**TASK BRIEF**: Every line of the records that holds the word "start" should be copied.
── WORKING DATA
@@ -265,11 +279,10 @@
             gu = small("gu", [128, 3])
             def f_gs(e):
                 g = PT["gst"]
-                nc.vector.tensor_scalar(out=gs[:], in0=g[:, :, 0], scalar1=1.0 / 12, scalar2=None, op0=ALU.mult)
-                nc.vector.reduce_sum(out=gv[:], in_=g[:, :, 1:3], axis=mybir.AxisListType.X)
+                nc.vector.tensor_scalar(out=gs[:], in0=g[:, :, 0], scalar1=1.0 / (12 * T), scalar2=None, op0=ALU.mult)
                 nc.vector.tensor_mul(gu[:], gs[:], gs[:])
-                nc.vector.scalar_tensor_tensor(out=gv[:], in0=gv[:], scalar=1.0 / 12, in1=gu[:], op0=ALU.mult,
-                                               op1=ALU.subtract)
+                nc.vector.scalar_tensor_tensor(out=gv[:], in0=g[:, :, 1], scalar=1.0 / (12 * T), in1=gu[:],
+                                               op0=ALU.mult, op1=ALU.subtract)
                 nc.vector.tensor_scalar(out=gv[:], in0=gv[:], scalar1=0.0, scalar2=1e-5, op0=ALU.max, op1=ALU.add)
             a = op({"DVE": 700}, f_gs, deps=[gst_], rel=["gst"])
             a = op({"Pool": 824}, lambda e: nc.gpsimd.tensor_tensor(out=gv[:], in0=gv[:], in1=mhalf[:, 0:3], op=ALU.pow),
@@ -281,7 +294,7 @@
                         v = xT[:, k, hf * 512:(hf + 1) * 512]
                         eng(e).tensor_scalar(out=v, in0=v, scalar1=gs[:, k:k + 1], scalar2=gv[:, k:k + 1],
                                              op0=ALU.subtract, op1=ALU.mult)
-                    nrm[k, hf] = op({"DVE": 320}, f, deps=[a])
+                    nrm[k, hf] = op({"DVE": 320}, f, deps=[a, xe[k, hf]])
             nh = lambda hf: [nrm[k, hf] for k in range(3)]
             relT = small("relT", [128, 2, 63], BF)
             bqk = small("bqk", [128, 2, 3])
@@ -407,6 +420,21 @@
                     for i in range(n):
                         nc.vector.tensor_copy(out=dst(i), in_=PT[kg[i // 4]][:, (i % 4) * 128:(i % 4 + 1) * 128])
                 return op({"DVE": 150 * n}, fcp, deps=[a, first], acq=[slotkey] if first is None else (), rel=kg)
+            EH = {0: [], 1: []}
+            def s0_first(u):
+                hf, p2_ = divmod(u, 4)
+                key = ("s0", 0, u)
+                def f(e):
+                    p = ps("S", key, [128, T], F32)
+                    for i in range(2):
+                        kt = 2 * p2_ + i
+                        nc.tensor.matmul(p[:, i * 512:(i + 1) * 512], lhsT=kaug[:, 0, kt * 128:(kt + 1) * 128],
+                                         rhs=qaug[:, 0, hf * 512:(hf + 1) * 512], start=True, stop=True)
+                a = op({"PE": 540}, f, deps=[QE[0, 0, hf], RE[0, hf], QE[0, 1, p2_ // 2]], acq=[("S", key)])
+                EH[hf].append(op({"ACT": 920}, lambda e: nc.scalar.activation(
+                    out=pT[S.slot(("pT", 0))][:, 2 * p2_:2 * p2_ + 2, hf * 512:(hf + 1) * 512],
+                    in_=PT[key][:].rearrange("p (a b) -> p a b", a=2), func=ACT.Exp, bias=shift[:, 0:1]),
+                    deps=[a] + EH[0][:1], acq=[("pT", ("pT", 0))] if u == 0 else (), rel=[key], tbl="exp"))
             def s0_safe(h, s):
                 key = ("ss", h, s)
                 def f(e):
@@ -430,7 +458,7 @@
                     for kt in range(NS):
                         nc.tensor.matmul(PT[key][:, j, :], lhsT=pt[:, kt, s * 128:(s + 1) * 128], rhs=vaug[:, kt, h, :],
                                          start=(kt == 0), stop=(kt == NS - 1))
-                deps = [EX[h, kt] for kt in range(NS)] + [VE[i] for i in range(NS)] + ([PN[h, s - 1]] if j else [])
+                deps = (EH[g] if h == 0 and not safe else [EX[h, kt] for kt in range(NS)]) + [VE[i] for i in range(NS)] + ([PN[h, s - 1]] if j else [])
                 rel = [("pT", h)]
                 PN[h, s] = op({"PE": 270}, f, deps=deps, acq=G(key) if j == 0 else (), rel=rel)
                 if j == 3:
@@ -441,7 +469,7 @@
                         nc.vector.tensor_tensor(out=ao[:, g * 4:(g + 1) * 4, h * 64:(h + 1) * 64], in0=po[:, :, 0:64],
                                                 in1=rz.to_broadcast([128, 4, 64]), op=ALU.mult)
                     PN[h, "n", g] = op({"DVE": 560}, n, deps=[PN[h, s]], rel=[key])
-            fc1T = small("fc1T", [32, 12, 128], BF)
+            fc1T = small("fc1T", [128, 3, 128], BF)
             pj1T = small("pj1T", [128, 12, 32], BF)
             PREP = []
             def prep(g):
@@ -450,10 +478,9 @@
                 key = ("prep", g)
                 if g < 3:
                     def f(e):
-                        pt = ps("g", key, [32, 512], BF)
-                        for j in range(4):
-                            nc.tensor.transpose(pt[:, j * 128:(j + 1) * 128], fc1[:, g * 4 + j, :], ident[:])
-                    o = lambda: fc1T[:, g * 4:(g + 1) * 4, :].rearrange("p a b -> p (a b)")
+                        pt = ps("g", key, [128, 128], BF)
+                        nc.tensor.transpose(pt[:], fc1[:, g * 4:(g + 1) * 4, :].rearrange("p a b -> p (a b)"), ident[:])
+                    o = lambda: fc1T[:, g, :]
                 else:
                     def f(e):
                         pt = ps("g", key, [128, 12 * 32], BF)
────
**TASK RESPONSE**:
+                                         rhs=qaug[:, 0, hf * 512:(hf + 1) * 512], start=True, stop=True)
                                          start=(kt == 0), stop=(kt == NS - 1))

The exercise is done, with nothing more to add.